Полинька была дочерью соседа его отца по имению.
– Как далеко она теперь отсюда, как далеко! – вздохнул юноша и вздрогнул.
– Пожалуйте, ваша милость! – послышался голос казачка. – Приказали просить.
С замирающим сердцем стал подниматься Кисельников по лестнице.
На площадке в бельэтаже его встретил ливрейный лакей, низко поклонился и, бесшумно распахнув перед ним двери, повел через ряд комнат к кабинету хозяина.
Александр Васильевич посматривал кругом и все более робел: картины, статуи, обои золоченой кожи, ковры, огромные зеркала, украшенная тонкой чеканки бронзой мебель розового и красного дерева – все невиданная им раньше роскошь. Ему казалось, что все это он видит во сне, и, следуя за лакеем, он краснел, пыхтел и потирал вспотевшие ладони.
Но вот лакей, раскрыв одну из дверей, провозгласил, отодвинувшись в сторону, чтобы дать дорогу гостю:
– Господин Александр Васильевич Кисельников.
Юноша шагнул через порог, весь похолодев, и… очутился перед «дядей».
«Дядин» кабинет представлял собой большую и довольно-таки унылую комнату. Угрюмые шкафы с книгами, темные занавески, кожаная обивка стульев с прямыми спинками. Ото всего веяло чем-то сухим, жестким. Чувствовалось, что среди этой обстановки не могла прозвучать остроумная, полная юмора и задора фраза, прокатиться сверкающим бисером молодой, беззаботный смех, раздасться песня. Здесь было место расчетливости, размеренности и… душевного холода.

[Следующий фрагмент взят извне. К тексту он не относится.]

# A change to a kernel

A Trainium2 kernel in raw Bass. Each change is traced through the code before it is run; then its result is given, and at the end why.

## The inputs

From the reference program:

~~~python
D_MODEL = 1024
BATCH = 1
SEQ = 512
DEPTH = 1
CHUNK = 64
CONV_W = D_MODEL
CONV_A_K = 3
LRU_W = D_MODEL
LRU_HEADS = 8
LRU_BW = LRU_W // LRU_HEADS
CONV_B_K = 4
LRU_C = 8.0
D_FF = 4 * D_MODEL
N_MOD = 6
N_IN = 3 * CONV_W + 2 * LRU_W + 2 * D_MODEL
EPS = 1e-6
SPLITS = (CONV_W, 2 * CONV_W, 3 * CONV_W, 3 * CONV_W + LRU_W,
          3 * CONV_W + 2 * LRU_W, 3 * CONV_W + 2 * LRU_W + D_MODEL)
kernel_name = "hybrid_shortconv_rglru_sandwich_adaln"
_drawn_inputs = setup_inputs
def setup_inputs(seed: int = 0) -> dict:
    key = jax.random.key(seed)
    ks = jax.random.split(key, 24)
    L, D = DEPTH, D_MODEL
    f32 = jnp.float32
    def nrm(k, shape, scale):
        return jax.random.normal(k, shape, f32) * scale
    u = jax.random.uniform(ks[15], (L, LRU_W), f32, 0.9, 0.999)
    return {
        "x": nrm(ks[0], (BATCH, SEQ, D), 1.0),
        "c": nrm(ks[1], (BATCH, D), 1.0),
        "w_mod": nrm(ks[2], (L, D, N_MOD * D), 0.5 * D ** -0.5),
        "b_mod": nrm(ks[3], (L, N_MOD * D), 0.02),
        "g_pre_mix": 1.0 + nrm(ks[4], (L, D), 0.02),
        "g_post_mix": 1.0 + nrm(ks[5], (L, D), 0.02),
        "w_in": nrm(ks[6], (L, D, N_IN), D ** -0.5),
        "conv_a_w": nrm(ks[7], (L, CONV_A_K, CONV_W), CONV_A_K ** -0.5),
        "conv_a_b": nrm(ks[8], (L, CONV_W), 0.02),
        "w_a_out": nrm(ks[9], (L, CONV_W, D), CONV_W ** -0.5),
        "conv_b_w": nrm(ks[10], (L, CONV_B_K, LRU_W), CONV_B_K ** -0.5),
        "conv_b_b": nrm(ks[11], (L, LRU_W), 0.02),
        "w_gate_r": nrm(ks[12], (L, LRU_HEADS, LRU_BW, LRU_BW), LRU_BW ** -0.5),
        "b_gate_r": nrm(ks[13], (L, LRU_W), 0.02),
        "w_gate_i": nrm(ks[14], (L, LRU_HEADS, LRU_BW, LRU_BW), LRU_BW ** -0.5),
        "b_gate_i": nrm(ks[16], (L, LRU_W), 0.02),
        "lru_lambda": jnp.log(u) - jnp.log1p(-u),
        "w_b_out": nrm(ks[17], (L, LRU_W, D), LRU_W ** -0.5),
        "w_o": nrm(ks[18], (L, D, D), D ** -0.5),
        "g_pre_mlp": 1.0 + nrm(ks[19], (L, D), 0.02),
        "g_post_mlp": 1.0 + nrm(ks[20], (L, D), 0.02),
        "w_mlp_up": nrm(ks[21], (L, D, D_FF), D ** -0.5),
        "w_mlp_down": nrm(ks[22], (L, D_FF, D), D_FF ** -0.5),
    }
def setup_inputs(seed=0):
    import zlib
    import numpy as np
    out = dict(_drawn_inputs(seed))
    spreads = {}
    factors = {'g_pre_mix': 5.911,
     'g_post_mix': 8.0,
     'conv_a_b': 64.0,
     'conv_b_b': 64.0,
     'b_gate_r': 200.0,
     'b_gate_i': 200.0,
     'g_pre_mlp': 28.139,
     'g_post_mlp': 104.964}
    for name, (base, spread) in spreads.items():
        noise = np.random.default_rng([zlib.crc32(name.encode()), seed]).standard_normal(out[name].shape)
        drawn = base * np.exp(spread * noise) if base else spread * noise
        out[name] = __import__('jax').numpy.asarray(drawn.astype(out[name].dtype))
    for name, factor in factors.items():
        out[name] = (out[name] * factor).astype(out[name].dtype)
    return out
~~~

В высоком резном кресле у письменного стола, на котором были аккуратно разложены какие-то толстые книги и пачки бумаг в синих обложках, вполоборота к вошедшему Кисельникову сидел сухой старик, бритый, в маленьком пудреном парике с туго подвитыми буклями, чистенький, гладенький. Синий бархатный кафтан сидел без морщинки, орденская звезда была лишь настолько выставлена из-под отворота, чтобы не очень бросаться в глаза, алансонские кружева на манжетах были белоснежно чисты и не измяты, косица парика лежала как раз между лопаток. На его лице морщинки улеглись аккуратной сетью, ни глубокие, ни мелкие, а самые приличные. На тонких губах играла улыбка; она никогда не покидала лица, словно старичок и родился с нею. Глубоко запавшие блекло-голубые глаза он чуть-чуть насмешливо щурил, но взгляд был открыт и добродушен.
Кроме старика, в кабинете сидел в кресле, задумчиво подперев голову, молодой офицер-гвардеец; в чертах его лица было некоторое сходство с Андреем Григорьевичем Свияжским, но что-то мягкое и грустное сквозило в них.